One story is often told as the example of how we should always remember Brother Stan. On a regular school day in 2002, the head basketball coach came to Brother Stan’s office to talk about Shemon Reaves, a senior member of his team who was having difficulty preparing for his final exams because his mother was dying. Brother Stan was really touched by the story and immediately called the hospital in Jackson, TN to see if he could come to visit. The doctors and nurses agreed, as long as the visit was brief.
So, Brother Stan quickly gathered his academia regalia, then called the Registrar for another cap and gown and a signed diploma. Together with the coach and Shemon, they headed for Jackson. Granted special entrance to the hospital room, Brother Stan opened the patient’s door. He and Shemon, in full cap and gown, staged a graduation ceremony at the mother’s bedside.
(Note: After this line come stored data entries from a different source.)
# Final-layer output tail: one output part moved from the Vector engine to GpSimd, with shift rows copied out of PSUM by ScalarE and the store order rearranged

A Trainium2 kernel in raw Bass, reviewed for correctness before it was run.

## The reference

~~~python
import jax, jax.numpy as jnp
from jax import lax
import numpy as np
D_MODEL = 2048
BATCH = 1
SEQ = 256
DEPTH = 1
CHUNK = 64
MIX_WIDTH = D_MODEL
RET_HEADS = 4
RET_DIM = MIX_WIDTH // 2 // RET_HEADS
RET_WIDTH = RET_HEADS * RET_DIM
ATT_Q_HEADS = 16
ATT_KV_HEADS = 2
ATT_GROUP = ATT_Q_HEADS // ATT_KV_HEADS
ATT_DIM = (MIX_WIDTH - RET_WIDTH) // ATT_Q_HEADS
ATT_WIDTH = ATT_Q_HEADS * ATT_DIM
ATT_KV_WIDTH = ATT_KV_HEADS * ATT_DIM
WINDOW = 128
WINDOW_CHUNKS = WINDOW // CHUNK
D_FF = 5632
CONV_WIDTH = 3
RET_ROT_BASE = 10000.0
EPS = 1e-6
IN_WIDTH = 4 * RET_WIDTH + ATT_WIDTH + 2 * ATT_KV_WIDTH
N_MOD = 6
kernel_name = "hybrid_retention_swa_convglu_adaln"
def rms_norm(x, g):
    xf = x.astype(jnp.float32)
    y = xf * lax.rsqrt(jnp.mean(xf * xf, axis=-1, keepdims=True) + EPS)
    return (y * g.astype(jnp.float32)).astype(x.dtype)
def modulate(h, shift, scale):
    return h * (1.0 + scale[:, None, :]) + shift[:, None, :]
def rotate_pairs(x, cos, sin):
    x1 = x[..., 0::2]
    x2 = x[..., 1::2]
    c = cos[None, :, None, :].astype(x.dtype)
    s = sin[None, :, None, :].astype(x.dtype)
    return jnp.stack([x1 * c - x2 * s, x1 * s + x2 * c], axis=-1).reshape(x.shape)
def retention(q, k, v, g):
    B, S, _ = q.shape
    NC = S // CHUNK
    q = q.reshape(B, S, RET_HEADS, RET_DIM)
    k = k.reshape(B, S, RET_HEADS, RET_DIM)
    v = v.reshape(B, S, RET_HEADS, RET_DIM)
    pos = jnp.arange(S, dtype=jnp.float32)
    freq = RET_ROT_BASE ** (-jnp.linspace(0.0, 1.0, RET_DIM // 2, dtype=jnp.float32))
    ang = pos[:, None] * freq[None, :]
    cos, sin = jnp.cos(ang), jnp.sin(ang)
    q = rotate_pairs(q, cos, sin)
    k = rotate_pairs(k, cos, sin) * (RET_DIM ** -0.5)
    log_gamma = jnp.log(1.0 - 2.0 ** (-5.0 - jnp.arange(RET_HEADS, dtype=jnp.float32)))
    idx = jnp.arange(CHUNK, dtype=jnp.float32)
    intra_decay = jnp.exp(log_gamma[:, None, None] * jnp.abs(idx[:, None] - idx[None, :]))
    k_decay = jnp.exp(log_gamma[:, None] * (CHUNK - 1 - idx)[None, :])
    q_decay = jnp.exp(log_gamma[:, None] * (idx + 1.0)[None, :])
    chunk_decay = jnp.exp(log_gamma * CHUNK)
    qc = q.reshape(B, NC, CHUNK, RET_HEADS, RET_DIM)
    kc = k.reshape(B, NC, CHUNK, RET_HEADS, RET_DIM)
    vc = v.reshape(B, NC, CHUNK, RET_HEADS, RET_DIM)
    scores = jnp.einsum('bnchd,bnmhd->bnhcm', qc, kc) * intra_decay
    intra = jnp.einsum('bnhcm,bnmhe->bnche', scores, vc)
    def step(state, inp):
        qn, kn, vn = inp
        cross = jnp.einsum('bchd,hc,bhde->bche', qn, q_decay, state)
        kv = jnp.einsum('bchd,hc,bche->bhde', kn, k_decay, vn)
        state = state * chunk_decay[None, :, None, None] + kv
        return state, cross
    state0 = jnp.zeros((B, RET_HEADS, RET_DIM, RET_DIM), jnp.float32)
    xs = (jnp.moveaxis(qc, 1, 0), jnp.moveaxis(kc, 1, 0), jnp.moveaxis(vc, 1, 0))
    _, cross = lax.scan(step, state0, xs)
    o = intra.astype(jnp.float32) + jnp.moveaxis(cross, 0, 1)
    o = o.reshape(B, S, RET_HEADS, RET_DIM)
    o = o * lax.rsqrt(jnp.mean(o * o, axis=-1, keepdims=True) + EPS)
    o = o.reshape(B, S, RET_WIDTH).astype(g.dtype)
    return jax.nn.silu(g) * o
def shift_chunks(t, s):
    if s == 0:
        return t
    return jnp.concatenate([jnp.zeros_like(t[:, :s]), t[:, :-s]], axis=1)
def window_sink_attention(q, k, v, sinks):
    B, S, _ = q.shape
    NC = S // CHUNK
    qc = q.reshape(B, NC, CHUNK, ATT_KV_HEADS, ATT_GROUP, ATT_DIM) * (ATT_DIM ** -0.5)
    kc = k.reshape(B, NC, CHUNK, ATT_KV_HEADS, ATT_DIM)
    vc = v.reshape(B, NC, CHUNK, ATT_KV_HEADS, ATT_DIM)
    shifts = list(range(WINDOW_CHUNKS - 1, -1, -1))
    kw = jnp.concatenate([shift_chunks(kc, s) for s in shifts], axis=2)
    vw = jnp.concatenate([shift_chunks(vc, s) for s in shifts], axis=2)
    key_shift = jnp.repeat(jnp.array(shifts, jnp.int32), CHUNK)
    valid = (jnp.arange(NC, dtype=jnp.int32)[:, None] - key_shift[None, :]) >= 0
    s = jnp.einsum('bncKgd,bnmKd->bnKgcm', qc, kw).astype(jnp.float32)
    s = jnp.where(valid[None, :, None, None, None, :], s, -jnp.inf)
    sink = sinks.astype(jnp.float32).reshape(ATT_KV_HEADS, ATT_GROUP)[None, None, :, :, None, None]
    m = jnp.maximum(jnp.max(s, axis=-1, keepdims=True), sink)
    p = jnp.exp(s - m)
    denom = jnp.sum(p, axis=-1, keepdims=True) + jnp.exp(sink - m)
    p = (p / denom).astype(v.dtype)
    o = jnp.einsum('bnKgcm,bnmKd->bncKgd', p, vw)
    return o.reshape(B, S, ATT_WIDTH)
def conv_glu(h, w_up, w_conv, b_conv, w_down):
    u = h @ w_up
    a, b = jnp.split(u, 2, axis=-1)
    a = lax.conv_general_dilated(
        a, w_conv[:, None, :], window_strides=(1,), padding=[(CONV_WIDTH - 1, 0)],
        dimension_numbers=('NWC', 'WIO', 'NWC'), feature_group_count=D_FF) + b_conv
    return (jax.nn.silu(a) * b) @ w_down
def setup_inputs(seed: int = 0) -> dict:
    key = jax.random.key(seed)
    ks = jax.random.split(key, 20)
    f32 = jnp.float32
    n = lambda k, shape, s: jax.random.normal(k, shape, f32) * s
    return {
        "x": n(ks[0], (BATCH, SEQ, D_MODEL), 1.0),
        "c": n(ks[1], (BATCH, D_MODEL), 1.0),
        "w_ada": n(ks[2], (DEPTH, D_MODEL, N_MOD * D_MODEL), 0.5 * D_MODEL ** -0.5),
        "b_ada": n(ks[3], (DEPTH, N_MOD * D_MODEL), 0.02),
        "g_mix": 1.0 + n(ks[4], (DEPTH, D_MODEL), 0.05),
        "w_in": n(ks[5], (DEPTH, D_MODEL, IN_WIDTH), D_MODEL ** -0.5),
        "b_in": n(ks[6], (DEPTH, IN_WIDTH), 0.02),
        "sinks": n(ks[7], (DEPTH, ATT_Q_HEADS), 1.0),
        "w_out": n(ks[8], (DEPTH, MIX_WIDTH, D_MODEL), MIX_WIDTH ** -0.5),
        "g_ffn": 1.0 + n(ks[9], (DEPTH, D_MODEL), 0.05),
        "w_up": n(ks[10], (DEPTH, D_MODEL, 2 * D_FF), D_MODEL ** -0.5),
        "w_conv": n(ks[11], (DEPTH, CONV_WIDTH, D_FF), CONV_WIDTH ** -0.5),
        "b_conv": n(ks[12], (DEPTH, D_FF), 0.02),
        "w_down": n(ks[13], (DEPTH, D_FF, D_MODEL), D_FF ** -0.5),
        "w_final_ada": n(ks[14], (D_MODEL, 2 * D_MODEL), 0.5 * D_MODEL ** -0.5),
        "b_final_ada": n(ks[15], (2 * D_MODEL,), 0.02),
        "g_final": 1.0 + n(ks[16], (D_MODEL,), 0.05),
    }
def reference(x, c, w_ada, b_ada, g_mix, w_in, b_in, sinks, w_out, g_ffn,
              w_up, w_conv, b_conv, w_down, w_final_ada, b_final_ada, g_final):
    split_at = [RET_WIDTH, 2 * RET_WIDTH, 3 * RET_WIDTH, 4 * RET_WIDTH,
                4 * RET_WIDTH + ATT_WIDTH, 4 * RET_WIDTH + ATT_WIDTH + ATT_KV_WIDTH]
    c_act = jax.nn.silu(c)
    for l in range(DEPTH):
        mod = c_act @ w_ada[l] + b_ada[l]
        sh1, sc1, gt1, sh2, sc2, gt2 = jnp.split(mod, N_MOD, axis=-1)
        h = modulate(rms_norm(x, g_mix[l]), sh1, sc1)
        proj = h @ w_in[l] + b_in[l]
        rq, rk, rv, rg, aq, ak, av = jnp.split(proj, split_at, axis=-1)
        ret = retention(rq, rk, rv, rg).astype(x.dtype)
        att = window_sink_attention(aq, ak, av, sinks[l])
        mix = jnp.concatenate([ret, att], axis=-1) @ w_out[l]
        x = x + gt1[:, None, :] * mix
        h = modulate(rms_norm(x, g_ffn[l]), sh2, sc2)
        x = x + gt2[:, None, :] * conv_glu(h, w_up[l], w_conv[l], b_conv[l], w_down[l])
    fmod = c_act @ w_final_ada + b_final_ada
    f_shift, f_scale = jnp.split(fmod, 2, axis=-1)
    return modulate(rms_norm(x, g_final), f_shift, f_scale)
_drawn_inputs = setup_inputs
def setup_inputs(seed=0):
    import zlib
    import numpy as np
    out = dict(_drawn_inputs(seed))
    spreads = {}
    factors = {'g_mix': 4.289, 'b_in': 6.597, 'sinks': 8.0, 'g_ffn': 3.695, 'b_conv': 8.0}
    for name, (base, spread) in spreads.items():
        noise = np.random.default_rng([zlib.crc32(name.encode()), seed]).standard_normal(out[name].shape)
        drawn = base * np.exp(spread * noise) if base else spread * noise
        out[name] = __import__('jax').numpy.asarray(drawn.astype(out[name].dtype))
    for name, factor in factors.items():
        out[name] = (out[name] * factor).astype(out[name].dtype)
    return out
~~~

The mother’s eyes came to life, a weak smile crossed her face. She knew what was happening: her son was graduating from college — the first in the family to ever do so. She died a few days later. Her son, Dr. Shemon Reaves (’02), is now the principal of Arlington Elementary School in Jackson, TN.

Brother Stan declined a third term as CBU President and returned to California in 2005, where he served as Vice President for Development at St. Mary’s College until 2008. After a year’s sabbatical at the Sacred Heart Cathedral Community in San Francisco, he took on his final position as President of the School of Applied Theology in Oakland. In 2010, Brother Stan retired as a member of the Joseph Alemany Community at St. Mary’s College and later moved to Mont La Salle in Napa. He spent his retirement travelling around the world (with several stops in Memphis over those years) and passed away at his home in Napa on July 22, 2019.